Потом был гулкий подъезд, и я пытался целовать безразличную Надежду, а потом мы оказались в комнате, где на столе горела одинокая свеча, которая отражалась на тёмном глянце винных бутылок, и кто- то пел пастернаковский текст: «свеча горела на столе…» А потом кто-то другой заговорил под гитару про Женьку: «А Женька, вы помните Женьку? — Я с ней приходил вот сюда. Тогда… — в восемнадцатом веке… Ну вспомните, чёрт вас возьми!.. Мне дом представляется некий. В Воронеже. Или Перьми. То утро вставало неброско: лишь отсветы на полу. Галандкою пахло и воском… и шторой примёрзшей к стеклу. А вы будто только с охоты.

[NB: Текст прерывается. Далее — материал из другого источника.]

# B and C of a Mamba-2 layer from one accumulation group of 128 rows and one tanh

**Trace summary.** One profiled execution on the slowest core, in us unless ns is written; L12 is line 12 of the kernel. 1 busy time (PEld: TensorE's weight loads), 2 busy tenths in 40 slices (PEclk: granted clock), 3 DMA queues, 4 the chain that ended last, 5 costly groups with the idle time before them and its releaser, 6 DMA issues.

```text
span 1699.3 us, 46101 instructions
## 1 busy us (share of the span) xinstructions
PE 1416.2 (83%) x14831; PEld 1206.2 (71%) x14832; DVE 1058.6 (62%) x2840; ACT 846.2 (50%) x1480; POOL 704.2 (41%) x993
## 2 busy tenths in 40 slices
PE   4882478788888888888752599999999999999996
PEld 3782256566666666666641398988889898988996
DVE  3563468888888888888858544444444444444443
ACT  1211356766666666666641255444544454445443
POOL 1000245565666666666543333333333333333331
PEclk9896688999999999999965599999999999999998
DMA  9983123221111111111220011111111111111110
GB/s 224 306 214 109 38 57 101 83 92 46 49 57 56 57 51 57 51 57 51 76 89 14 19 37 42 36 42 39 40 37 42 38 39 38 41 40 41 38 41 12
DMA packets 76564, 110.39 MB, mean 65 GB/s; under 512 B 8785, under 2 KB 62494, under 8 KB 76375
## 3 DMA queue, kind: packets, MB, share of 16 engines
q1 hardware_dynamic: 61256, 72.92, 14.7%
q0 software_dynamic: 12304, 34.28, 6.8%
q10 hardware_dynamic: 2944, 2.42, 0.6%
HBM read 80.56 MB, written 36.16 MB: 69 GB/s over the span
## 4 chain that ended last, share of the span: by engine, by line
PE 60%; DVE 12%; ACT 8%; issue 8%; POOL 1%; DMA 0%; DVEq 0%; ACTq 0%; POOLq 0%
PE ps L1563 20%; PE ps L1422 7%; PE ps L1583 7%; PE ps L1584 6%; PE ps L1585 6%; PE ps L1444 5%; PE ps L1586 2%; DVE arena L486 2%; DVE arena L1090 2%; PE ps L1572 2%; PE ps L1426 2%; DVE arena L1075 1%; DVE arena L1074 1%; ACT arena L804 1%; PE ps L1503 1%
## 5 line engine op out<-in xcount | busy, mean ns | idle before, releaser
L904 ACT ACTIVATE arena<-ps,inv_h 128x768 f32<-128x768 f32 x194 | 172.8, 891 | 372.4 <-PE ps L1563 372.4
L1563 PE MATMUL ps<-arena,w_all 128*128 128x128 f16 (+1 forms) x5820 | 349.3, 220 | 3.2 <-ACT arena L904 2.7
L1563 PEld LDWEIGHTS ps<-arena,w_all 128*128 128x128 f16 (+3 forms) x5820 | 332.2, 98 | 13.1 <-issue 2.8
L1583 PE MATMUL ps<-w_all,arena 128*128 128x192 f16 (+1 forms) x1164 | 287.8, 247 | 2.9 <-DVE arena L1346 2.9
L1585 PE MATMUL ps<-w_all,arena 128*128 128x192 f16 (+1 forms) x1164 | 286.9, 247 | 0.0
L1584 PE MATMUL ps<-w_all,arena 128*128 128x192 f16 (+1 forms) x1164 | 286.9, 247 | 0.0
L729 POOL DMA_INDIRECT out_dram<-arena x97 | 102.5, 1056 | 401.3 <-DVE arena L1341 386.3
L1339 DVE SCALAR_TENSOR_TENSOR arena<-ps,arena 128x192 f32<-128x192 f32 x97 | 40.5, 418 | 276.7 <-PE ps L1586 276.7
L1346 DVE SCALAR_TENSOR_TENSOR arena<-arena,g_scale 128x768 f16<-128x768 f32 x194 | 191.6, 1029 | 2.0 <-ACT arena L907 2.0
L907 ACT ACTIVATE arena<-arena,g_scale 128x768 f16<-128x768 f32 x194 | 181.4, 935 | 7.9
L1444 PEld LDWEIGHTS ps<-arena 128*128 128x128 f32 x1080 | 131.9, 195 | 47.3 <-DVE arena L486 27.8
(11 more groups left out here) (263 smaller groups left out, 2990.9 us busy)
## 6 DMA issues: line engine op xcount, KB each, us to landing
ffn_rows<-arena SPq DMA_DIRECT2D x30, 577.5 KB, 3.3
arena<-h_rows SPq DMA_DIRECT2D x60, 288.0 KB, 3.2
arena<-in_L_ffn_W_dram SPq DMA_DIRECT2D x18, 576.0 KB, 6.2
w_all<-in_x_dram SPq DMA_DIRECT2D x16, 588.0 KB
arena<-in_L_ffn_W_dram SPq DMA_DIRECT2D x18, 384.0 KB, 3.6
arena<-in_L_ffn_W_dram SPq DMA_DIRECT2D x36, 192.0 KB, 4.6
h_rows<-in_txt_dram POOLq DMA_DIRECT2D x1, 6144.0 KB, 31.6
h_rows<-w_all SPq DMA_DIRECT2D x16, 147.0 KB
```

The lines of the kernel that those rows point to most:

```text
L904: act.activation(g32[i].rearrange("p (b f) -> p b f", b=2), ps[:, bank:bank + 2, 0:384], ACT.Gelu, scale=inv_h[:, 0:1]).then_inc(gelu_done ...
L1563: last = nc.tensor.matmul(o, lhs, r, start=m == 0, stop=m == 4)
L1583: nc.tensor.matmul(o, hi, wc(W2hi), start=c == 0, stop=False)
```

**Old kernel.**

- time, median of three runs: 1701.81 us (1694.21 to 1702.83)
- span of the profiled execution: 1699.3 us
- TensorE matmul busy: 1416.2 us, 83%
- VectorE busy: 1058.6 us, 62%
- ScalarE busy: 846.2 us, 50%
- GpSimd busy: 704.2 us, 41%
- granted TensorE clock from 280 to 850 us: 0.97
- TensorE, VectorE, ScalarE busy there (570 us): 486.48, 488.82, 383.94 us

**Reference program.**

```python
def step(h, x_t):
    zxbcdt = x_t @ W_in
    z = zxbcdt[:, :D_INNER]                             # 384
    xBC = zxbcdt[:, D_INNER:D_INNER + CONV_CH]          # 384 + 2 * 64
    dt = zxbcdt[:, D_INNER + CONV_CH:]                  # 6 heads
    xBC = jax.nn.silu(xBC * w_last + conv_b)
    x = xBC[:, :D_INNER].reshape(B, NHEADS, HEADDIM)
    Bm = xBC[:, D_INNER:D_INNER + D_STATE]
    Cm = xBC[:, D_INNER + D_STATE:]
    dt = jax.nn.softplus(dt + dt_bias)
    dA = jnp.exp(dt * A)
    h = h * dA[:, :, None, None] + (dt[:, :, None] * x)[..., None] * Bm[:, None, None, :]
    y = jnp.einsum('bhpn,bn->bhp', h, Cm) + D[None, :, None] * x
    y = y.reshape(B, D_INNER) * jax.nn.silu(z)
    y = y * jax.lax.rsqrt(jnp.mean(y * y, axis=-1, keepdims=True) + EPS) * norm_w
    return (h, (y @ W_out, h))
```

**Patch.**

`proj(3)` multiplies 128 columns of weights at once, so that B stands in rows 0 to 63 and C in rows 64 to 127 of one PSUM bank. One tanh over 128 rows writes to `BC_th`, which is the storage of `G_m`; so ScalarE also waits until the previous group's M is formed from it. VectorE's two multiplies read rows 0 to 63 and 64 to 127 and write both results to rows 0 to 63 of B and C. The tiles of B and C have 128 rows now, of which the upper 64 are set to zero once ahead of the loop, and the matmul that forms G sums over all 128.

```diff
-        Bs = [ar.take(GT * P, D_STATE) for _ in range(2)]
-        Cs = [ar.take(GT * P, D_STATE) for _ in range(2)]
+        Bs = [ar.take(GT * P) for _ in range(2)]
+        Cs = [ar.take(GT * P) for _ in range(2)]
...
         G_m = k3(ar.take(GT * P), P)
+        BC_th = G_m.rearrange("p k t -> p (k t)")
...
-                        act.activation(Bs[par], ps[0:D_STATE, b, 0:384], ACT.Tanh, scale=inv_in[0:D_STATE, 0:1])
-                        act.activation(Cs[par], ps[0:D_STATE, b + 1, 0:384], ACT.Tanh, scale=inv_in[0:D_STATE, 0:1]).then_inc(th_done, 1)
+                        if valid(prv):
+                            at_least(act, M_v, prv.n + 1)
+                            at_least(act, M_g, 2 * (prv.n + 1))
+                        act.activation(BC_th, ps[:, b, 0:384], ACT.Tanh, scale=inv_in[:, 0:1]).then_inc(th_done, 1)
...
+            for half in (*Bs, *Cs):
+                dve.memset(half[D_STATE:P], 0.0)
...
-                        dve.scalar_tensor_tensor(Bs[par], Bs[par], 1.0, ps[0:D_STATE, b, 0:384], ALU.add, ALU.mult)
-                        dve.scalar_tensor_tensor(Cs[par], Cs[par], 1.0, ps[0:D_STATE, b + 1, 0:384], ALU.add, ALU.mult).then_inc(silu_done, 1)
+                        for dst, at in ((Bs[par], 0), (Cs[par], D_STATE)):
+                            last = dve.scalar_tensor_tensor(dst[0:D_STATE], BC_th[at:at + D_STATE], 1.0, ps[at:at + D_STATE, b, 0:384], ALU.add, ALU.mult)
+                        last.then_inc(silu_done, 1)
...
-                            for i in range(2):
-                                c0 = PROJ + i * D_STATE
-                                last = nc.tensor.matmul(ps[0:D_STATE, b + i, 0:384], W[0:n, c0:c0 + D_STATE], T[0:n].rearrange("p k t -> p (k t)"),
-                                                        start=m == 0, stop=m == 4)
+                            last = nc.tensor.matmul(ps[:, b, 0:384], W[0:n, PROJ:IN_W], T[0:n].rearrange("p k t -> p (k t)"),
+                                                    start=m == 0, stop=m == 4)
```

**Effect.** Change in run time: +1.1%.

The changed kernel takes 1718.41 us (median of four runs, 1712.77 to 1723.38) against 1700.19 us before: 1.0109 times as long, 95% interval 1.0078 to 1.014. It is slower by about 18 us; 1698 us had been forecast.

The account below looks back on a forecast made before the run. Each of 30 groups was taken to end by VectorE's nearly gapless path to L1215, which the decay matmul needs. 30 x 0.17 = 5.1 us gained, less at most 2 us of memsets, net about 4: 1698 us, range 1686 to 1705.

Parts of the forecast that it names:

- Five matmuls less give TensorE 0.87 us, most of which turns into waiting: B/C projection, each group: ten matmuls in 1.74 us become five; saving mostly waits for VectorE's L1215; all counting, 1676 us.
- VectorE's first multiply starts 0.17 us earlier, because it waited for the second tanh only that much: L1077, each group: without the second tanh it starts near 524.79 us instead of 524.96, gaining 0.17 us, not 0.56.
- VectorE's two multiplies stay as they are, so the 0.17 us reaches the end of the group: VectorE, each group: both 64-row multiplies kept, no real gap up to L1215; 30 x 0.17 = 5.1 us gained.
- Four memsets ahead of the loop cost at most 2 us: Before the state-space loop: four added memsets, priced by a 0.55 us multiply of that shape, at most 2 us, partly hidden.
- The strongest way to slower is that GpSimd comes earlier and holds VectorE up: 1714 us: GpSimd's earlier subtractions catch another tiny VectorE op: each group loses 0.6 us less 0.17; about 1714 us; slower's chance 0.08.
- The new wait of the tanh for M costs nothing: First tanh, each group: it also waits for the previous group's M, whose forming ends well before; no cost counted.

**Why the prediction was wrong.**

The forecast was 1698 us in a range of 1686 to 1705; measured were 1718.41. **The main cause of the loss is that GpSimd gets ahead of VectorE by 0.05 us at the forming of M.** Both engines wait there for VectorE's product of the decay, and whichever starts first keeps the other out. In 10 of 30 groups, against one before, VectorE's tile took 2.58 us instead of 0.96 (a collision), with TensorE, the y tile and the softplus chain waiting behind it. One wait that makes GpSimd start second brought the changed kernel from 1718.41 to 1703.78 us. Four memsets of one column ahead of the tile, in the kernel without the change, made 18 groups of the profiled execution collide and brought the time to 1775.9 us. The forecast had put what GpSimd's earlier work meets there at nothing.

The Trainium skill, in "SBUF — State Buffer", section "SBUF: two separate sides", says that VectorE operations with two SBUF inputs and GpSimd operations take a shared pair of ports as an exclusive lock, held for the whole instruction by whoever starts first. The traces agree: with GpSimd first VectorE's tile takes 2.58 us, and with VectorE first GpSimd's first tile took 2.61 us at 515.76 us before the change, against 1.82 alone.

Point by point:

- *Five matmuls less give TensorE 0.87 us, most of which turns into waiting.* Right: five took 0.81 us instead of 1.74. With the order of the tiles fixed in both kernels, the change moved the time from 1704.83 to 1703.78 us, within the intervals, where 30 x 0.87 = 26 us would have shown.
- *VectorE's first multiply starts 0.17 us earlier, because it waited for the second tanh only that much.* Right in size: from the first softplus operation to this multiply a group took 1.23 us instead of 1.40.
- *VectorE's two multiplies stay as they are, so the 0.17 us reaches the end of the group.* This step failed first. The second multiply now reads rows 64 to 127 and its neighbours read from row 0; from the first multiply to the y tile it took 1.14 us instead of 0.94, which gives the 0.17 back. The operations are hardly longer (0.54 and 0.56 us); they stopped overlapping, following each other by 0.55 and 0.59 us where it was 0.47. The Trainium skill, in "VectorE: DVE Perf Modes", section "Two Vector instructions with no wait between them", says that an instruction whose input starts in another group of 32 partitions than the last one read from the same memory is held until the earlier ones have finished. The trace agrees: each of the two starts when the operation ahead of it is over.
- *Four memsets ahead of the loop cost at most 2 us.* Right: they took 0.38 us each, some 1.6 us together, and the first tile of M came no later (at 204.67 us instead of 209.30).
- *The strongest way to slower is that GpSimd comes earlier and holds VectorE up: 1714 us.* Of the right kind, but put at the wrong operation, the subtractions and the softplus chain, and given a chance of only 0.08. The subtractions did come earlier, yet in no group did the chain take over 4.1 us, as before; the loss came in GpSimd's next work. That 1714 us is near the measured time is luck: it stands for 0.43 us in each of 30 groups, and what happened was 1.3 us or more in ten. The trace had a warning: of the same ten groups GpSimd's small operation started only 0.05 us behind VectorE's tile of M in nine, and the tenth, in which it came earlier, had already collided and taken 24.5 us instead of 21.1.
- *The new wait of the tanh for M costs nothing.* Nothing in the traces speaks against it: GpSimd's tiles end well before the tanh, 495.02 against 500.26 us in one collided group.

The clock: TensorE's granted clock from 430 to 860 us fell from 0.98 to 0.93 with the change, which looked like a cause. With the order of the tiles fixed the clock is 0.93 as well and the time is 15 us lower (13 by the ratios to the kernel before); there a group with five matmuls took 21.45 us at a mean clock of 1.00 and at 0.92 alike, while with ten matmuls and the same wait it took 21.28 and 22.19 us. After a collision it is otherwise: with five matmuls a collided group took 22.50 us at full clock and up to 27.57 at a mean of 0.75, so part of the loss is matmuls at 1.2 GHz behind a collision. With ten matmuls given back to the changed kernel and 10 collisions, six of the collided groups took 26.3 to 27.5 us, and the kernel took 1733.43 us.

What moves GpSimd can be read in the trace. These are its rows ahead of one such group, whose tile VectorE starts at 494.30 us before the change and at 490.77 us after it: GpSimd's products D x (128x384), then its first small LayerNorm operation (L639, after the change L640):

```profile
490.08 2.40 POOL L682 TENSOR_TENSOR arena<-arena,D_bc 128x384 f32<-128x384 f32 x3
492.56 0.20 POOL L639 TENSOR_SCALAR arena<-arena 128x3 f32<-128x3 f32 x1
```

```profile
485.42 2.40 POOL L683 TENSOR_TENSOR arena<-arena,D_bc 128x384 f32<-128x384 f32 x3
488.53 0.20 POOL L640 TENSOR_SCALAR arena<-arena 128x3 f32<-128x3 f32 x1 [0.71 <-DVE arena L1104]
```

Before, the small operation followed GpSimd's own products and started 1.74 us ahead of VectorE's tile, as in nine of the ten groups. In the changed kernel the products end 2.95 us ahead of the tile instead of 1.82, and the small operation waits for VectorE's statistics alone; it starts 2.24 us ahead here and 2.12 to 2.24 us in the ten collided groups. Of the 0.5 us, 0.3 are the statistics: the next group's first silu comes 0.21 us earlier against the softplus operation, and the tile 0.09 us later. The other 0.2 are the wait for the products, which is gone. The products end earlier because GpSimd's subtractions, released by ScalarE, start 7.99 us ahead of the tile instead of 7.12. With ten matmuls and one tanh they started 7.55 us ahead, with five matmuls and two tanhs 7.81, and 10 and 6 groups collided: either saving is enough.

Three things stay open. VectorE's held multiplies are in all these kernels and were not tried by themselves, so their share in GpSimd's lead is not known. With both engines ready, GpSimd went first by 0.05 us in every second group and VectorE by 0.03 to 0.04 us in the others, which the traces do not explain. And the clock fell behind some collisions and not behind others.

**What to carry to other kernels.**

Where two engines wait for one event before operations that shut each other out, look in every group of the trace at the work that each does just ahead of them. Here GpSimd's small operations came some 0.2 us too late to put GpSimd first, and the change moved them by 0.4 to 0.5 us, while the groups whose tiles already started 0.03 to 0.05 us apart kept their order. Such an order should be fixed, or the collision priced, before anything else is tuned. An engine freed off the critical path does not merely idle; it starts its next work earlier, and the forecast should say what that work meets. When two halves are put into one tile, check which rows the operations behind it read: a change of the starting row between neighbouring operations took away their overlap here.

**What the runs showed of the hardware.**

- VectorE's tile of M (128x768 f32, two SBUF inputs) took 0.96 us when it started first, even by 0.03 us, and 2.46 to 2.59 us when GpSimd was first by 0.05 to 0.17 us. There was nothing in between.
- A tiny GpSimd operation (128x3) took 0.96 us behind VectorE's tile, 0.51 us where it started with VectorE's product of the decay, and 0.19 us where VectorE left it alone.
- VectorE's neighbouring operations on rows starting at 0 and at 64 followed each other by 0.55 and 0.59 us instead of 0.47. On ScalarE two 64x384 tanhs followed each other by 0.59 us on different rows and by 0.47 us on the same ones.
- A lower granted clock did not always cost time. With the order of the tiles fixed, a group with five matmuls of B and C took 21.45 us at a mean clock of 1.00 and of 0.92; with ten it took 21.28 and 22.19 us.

Я помню такой кабинет… и пили мы мерзкое что-то, похожее на «Каберне». Но всё же напились порядком, и каждый из нас тосковал: «Ах, ах — молодая дворянка!» Всю жизнь я такую искал…» И тут вдруг кто-то в темноте, в углу, где ничего и никого не было видно, вдруг кто-то в углу стал говорить монотонно и немного гнусавя эти, вот эти слова: «Октябрь. Море поутру лежит щекой на волнорезе… Луч светила, вставшего из моря, скорей пронзителен, чем жгуч…» и далее: «гребцы глядят на снежные зубцы».
Раньше мне почему-то казалось, что чтобы произнести всю строку, вот это чтобы произнести: «Октябрь. Море поутру лежит щекой на волнорезе… Луч светила…» — нужно произвести некое насилие, казалось мне, насилие над собой, чтобы услышать мелодию в стихе. После «Октябрь» представлялась мне какая-то пауза, и нужно соединение какое-то, соединительный союз хотя бы… И только, когда услышал его, когда услышал этот гнусавый голос, оказалось всё просто, и никаких модуляций не требуется, никаких пауз.
В той комнате на Марата было уютно и было просто, и хорошо пилось дешёвое вино. Слева увлечённо целовались, и я потянулся к Надежде, но рядом было пусто: Надежда моя исчезла в темноте, и я вышел в подъезд покурить. Я вышел в подъезд, а за мной вышел Марик. Оказывается, он тоже был в том полумраке, полумраке комнаты подсвеченной свечей, которая горела неровно и метала свой язычок, повинуясь человеческому дыханию.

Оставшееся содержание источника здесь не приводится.